かといって本当に何もしないわけではなく、「何か」はするんだけど。
何か「努力」、みたいなものを‥。
そういう人為的な「治療」とか「努力」はあっていいんだけれども、それだけではカバーしきれない何か、っていうのがやはりあって、そちらも心のどこかで大切にはする。そういう姿勢があると「偶然」がひょっくり味方してくれるような気がするのだ。
昔から「人事を尽くして天命を待つ」という言葉があるけれども、人間的努力と天の采配、というこの両方の力が事を為すようである。浄土真宗の「他力本願」なども同質のことを説いているのかもしれない。

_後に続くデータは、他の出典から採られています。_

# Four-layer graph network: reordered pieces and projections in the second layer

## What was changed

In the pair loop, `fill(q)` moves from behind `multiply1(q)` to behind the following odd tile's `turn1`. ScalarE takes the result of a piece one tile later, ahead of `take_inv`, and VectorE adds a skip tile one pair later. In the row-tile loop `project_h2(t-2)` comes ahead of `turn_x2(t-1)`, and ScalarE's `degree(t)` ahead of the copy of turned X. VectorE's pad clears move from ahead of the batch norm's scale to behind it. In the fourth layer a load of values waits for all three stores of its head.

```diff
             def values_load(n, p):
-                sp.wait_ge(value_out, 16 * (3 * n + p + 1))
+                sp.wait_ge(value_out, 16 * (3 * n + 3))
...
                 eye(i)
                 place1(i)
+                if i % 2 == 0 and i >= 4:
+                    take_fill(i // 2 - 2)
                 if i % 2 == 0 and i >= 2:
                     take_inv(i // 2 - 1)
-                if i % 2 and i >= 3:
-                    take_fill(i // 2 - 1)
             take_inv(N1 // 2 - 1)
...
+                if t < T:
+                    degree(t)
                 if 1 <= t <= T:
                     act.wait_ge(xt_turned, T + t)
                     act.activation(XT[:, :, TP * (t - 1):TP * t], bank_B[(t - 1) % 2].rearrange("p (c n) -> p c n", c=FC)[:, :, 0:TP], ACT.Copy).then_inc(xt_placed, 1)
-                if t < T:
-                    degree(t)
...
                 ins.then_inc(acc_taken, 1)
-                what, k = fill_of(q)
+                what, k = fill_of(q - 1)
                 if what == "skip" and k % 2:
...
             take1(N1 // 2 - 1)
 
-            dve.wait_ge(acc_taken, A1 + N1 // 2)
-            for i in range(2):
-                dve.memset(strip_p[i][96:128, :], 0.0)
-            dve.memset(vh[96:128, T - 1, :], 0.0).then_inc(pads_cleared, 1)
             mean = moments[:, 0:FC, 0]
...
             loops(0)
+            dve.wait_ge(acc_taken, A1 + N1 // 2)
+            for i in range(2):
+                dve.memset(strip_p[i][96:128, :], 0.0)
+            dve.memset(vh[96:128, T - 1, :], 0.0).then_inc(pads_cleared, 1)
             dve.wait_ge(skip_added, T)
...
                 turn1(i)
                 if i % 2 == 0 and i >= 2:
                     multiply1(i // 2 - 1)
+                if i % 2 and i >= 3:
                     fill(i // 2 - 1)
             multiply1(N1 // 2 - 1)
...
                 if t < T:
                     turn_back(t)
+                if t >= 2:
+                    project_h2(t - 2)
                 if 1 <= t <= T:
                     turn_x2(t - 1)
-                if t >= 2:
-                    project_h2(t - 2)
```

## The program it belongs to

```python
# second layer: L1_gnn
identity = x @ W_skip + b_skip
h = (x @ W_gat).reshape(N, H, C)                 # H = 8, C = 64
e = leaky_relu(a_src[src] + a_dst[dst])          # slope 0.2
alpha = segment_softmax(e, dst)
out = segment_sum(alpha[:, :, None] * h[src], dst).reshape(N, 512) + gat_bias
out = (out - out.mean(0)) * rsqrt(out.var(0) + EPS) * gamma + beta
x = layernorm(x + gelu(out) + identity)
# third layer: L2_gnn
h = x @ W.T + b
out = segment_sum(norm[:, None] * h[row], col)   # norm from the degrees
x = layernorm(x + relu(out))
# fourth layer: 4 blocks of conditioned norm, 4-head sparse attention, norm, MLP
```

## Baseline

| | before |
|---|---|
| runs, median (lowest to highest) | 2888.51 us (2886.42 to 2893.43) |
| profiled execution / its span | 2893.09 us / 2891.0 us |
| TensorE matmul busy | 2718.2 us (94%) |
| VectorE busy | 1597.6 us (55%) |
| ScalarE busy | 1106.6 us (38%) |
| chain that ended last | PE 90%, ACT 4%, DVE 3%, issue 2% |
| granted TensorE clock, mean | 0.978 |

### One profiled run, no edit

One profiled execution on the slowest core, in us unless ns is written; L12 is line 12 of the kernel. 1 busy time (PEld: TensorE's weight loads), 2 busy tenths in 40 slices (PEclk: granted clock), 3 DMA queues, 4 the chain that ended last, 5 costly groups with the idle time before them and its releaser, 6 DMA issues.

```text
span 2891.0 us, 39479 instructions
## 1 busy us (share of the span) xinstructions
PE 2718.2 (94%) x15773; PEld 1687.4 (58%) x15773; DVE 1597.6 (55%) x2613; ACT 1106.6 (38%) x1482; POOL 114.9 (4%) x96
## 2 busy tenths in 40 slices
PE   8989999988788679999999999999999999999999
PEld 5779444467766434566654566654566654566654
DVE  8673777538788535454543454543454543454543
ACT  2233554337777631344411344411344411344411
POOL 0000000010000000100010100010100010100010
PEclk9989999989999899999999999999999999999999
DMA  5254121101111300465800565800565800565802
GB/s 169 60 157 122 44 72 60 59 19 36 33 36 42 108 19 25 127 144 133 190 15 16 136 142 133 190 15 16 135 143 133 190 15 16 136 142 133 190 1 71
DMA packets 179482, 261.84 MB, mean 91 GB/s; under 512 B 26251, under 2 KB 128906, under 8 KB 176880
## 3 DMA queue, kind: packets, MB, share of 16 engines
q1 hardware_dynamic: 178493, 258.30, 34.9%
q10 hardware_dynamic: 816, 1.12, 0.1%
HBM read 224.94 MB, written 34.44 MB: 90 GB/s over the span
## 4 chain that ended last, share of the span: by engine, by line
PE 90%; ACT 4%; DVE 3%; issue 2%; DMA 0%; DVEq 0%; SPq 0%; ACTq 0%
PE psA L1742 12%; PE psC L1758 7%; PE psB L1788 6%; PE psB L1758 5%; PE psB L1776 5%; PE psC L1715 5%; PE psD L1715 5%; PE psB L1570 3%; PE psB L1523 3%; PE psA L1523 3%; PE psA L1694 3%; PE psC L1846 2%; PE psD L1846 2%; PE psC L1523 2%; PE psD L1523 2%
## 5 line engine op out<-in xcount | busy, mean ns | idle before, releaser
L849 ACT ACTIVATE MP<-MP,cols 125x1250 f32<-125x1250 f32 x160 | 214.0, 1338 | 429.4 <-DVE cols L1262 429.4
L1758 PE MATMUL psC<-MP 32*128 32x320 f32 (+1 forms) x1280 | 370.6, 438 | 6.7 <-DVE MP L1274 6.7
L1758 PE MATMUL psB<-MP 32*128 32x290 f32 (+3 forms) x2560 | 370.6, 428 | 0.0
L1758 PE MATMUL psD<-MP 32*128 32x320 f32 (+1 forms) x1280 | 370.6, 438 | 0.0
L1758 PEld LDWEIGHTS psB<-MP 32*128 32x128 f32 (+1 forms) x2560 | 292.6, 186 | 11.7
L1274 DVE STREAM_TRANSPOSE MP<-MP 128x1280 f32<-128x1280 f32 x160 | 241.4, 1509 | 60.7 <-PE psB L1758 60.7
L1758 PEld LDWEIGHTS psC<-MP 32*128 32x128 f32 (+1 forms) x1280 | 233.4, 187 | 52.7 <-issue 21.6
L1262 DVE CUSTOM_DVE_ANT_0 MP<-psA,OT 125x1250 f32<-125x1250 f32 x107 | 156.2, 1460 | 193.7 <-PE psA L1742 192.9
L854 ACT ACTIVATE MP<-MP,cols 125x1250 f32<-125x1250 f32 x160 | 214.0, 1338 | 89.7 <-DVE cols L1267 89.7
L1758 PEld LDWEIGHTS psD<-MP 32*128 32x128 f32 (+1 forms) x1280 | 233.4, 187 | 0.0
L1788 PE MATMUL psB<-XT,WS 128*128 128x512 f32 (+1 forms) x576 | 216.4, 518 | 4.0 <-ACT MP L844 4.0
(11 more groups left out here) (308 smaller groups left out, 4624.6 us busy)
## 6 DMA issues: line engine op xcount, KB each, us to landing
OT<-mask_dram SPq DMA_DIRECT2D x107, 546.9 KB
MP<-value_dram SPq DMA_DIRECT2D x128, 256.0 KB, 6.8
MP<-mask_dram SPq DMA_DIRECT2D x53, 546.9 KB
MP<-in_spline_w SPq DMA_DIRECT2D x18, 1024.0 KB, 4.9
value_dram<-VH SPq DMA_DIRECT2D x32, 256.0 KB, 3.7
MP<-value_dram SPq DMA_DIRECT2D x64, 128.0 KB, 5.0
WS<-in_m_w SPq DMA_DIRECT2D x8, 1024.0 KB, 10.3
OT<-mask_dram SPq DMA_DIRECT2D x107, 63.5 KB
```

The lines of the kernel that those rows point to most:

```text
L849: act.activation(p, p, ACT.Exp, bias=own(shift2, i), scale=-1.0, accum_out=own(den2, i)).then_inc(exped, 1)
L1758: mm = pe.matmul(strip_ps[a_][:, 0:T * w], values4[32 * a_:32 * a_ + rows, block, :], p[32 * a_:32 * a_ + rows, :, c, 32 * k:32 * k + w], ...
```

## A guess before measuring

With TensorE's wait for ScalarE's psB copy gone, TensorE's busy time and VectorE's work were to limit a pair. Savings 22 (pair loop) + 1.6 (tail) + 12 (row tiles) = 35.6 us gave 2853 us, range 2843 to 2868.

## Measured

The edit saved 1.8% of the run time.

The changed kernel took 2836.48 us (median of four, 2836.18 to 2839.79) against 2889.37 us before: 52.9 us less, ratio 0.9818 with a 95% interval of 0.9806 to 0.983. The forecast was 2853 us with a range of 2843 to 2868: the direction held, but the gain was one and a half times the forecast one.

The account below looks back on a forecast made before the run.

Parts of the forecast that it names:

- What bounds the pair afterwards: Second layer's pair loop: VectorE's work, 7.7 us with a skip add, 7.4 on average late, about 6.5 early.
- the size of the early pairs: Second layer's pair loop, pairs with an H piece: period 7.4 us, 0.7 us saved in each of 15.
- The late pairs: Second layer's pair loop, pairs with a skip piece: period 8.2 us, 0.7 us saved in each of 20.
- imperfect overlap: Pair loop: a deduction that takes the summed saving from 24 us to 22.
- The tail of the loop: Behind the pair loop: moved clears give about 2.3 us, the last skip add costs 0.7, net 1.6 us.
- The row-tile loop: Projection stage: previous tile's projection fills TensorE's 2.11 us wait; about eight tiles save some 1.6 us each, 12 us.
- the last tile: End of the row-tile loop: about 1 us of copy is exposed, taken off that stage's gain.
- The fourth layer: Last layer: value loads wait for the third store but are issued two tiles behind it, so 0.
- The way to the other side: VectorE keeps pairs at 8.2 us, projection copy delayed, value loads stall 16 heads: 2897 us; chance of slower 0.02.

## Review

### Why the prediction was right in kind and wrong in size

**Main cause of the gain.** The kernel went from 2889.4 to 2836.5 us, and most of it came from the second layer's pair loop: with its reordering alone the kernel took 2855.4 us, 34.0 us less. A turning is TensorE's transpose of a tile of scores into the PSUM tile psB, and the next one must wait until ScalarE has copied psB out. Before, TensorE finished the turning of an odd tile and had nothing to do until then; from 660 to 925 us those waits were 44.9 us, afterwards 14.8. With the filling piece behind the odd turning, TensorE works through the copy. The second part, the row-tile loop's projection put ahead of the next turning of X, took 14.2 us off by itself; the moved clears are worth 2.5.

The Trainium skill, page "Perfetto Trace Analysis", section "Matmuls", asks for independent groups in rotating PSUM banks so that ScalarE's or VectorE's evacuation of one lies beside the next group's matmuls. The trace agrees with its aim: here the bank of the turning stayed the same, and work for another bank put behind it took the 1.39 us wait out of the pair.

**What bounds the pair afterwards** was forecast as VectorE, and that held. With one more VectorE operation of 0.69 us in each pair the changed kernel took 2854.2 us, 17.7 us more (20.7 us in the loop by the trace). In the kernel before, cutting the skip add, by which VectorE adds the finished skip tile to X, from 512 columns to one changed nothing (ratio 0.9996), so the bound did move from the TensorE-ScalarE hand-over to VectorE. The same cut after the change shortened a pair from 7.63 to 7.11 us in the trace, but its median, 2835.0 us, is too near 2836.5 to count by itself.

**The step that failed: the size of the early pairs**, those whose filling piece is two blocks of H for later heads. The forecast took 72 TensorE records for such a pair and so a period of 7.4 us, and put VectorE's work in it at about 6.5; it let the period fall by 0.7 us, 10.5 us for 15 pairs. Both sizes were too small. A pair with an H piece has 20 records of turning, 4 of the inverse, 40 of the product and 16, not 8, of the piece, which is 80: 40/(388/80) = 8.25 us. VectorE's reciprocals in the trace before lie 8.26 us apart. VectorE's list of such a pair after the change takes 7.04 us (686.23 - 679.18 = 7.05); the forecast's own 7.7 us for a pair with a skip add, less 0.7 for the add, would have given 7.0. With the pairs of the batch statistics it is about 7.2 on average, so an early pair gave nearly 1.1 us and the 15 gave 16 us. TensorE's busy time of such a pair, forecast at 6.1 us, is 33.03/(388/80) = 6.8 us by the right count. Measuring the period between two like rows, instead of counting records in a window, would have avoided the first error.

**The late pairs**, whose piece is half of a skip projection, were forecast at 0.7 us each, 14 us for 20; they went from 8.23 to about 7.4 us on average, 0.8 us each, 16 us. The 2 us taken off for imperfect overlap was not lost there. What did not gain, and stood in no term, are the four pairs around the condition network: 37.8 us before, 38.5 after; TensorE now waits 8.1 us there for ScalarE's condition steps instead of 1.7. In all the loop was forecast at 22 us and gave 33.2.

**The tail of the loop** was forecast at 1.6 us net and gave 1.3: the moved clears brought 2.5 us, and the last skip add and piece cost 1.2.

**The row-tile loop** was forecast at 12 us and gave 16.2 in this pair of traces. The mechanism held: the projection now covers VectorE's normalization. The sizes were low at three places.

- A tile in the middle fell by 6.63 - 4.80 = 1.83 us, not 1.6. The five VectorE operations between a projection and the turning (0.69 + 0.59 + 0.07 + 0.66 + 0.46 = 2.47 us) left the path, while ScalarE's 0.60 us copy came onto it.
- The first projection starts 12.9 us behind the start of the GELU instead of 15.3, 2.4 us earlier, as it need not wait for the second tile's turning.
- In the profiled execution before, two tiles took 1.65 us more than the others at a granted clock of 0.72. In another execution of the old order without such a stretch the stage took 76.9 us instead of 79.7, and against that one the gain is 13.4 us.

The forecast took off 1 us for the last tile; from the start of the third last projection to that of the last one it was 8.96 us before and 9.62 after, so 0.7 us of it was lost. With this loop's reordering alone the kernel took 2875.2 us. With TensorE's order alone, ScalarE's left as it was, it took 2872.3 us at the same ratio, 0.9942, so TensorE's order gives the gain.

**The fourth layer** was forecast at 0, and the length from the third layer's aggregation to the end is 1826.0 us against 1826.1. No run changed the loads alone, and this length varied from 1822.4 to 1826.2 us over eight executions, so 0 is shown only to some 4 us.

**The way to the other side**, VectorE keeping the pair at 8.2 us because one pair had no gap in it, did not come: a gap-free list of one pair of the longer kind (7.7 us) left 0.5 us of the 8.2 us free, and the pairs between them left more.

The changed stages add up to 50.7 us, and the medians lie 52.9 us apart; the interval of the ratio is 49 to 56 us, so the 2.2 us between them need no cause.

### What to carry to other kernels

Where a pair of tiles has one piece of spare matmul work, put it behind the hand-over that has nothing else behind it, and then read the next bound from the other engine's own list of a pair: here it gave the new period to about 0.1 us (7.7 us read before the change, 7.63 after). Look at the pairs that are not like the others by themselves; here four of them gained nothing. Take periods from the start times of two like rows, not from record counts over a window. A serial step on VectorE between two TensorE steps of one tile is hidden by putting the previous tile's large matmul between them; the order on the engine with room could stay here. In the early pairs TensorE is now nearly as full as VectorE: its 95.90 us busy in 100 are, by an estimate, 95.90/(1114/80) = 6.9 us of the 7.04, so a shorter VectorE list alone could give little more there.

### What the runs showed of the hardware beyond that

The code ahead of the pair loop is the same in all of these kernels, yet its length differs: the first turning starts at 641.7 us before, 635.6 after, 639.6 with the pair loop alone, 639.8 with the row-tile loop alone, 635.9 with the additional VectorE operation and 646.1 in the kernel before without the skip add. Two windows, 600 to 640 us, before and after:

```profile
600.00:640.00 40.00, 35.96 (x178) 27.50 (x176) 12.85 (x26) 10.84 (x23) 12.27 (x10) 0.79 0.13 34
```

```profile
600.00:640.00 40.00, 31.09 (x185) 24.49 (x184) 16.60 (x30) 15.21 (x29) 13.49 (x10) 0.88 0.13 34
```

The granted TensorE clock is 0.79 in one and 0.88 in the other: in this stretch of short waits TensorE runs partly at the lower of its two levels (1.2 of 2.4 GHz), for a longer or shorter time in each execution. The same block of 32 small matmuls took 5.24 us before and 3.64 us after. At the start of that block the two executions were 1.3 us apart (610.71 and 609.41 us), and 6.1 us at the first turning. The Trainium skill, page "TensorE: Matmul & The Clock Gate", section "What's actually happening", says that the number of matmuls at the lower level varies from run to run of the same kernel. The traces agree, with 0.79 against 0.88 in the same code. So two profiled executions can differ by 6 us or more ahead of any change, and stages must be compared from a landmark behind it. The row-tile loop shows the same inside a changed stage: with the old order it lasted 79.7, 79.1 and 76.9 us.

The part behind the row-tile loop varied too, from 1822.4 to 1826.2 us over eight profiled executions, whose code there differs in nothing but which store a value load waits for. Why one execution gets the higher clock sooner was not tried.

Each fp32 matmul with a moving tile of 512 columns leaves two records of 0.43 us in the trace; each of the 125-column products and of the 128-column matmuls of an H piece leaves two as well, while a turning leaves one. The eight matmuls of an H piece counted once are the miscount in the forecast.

長くなったけど、「コンステレーション」ていうのは大枠としてはこういう「見えない秩序」が宇宙とか自然生命の中にはあるんだ、という信頼に裏打ちされた概念である。
そういう「見えない力」がこの世にはある、ということを知っておくと「いよいよもうだめかな‥」というような局面になっても、もうちょっとそこで腹を括って待てる、みたいなところが出てくるんではなかろうか。
自分の力だけが全てじゃない、ということで‥。どっかで「何か」が味方をしてくれる。実は今までがそうだったし、そしてこれからも。
そういう運を味方につける態度を訓練しておくことも、心理カウンセリングとか整体指導の中には隠れた役割として入っているような気はする。
いってみれば「運命を味方につける」ことがユング心理学と野口整体の共通項、なのかもしれない。